Whenever "earlier" occurs in a line of the material, list that line.

%%

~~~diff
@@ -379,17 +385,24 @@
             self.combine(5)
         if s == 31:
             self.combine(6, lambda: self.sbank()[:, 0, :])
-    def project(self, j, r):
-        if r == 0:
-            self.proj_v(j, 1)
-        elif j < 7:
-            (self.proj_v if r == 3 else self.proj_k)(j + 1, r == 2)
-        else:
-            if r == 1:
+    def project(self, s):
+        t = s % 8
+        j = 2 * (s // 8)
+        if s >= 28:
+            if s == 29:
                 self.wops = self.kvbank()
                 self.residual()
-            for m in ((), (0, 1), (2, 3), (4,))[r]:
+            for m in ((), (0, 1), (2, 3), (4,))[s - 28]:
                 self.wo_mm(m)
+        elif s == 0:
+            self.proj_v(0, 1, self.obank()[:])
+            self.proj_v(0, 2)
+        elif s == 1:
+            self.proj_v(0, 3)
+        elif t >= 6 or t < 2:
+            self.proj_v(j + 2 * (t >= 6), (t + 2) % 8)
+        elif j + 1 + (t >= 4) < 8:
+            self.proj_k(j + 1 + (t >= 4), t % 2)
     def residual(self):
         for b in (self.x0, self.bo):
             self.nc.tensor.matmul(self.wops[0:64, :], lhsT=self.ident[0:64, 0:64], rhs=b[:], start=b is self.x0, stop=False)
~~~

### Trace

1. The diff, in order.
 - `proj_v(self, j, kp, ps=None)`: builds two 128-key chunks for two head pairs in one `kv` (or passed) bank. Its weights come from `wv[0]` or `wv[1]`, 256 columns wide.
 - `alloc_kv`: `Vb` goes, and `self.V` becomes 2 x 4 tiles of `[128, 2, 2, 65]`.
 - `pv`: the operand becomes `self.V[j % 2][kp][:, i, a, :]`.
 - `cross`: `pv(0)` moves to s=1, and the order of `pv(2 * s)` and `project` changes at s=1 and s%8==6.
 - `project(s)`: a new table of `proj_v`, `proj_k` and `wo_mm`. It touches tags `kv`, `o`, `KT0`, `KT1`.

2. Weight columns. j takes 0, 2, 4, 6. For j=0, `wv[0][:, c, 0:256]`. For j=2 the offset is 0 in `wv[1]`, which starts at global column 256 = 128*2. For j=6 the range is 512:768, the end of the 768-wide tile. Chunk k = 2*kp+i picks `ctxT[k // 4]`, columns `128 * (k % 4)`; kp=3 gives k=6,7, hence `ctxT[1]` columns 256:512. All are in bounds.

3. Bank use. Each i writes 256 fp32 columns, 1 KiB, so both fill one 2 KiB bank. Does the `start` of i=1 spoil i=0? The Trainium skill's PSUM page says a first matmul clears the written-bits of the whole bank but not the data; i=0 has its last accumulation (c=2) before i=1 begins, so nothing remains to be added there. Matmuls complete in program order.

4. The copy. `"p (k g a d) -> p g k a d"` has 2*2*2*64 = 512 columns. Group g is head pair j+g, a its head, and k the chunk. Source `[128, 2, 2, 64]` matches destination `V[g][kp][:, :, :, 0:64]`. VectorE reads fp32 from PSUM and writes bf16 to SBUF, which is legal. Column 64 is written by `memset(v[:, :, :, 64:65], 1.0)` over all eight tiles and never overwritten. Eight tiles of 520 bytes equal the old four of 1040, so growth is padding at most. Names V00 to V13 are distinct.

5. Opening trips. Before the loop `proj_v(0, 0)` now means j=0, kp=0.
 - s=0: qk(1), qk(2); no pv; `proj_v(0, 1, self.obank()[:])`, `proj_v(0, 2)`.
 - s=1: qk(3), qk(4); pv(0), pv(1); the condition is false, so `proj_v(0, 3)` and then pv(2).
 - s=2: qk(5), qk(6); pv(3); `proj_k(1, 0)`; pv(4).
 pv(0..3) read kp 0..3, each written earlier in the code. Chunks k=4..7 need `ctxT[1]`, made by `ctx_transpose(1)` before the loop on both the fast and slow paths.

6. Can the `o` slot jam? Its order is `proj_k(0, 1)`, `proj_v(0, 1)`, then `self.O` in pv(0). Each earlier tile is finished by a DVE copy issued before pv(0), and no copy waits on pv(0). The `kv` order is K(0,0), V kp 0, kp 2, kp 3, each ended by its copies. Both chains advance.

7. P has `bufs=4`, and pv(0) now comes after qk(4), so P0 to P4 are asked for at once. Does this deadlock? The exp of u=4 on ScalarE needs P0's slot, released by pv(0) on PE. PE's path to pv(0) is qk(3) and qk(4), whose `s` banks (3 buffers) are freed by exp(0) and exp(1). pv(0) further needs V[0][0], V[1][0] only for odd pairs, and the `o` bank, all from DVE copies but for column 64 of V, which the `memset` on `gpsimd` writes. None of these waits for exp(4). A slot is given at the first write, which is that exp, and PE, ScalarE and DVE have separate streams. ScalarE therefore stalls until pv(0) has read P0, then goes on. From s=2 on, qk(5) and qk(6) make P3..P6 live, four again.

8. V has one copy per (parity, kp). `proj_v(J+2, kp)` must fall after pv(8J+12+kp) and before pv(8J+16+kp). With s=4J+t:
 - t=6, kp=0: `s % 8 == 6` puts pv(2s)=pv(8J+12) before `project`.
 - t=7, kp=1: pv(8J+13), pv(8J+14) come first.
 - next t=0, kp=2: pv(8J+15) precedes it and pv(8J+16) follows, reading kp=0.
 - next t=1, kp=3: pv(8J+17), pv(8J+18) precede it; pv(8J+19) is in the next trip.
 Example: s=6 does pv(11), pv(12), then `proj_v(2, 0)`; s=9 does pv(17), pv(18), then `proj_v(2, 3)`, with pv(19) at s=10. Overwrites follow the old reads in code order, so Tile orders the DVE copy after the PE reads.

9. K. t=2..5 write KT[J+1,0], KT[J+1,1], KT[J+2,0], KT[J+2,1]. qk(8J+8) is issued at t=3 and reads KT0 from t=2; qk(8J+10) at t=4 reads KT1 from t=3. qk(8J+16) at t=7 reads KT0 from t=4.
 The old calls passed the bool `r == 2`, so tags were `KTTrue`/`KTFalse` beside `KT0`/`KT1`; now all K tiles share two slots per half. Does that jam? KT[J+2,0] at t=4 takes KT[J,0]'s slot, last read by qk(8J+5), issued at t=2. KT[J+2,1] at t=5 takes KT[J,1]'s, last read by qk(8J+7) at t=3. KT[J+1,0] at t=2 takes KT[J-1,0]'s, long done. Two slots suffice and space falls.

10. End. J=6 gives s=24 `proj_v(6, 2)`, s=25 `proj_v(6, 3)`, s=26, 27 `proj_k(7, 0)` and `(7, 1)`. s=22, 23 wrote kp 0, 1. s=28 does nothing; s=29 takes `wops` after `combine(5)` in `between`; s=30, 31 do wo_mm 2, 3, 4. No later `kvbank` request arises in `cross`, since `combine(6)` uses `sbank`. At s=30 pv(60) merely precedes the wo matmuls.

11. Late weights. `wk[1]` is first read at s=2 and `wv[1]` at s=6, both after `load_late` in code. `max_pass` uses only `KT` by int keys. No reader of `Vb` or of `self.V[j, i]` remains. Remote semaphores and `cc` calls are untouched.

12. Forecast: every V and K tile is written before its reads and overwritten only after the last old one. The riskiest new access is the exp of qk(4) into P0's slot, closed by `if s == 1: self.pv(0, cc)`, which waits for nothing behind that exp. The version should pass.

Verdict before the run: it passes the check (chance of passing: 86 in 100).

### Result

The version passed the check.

%%
%%

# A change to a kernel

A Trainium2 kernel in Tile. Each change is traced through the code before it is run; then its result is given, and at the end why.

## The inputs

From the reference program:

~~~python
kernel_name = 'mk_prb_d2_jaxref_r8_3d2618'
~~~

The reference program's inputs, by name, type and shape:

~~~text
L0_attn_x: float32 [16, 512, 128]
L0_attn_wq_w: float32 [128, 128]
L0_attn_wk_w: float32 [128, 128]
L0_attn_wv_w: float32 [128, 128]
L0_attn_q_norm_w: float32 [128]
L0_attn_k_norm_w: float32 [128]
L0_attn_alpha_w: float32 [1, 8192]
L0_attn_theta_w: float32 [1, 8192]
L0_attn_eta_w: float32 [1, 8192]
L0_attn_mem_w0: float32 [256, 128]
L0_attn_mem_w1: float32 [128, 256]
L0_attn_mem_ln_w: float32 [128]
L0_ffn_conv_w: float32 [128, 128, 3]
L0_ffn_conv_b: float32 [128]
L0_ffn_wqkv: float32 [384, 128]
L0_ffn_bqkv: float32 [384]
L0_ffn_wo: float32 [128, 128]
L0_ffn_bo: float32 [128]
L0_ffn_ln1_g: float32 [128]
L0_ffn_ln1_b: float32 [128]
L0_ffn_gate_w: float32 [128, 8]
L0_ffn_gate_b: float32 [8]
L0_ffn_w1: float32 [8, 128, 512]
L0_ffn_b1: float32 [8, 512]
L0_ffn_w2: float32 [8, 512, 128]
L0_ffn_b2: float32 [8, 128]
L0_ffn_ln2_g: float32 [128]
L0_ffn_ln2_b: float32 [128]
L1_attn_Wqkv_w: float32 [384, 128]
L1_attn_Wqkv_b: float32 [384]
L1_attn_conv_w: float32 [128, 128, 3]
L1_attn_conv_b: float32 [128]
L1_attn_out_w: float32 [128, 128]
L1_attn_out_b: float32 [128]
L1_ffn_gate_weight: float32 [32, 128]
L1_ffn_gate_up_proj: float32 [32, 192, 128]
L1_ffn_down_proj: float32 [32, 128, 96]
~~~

%%

▶ [Written solution]
 pv(0..3) read kp 0..3, each written earlier in the code. Chunks k=4..7 need `ctxT[1]`, made by `ctx_transpose(1)` before the loop on both the fast and slow paths.
6. Can the `o` slot jam? Its order is `proj_k(0, 1)`, `proj_v(0, 1)`, then `self.O` in pv(0). Each earlier tile is finished by a DVE copy issued before pv(0), and no copy waits on pv(0). The `kv` order is K(0,0), V kp 0, kp 2, kp 3, each ended by its copies. Both chains advance.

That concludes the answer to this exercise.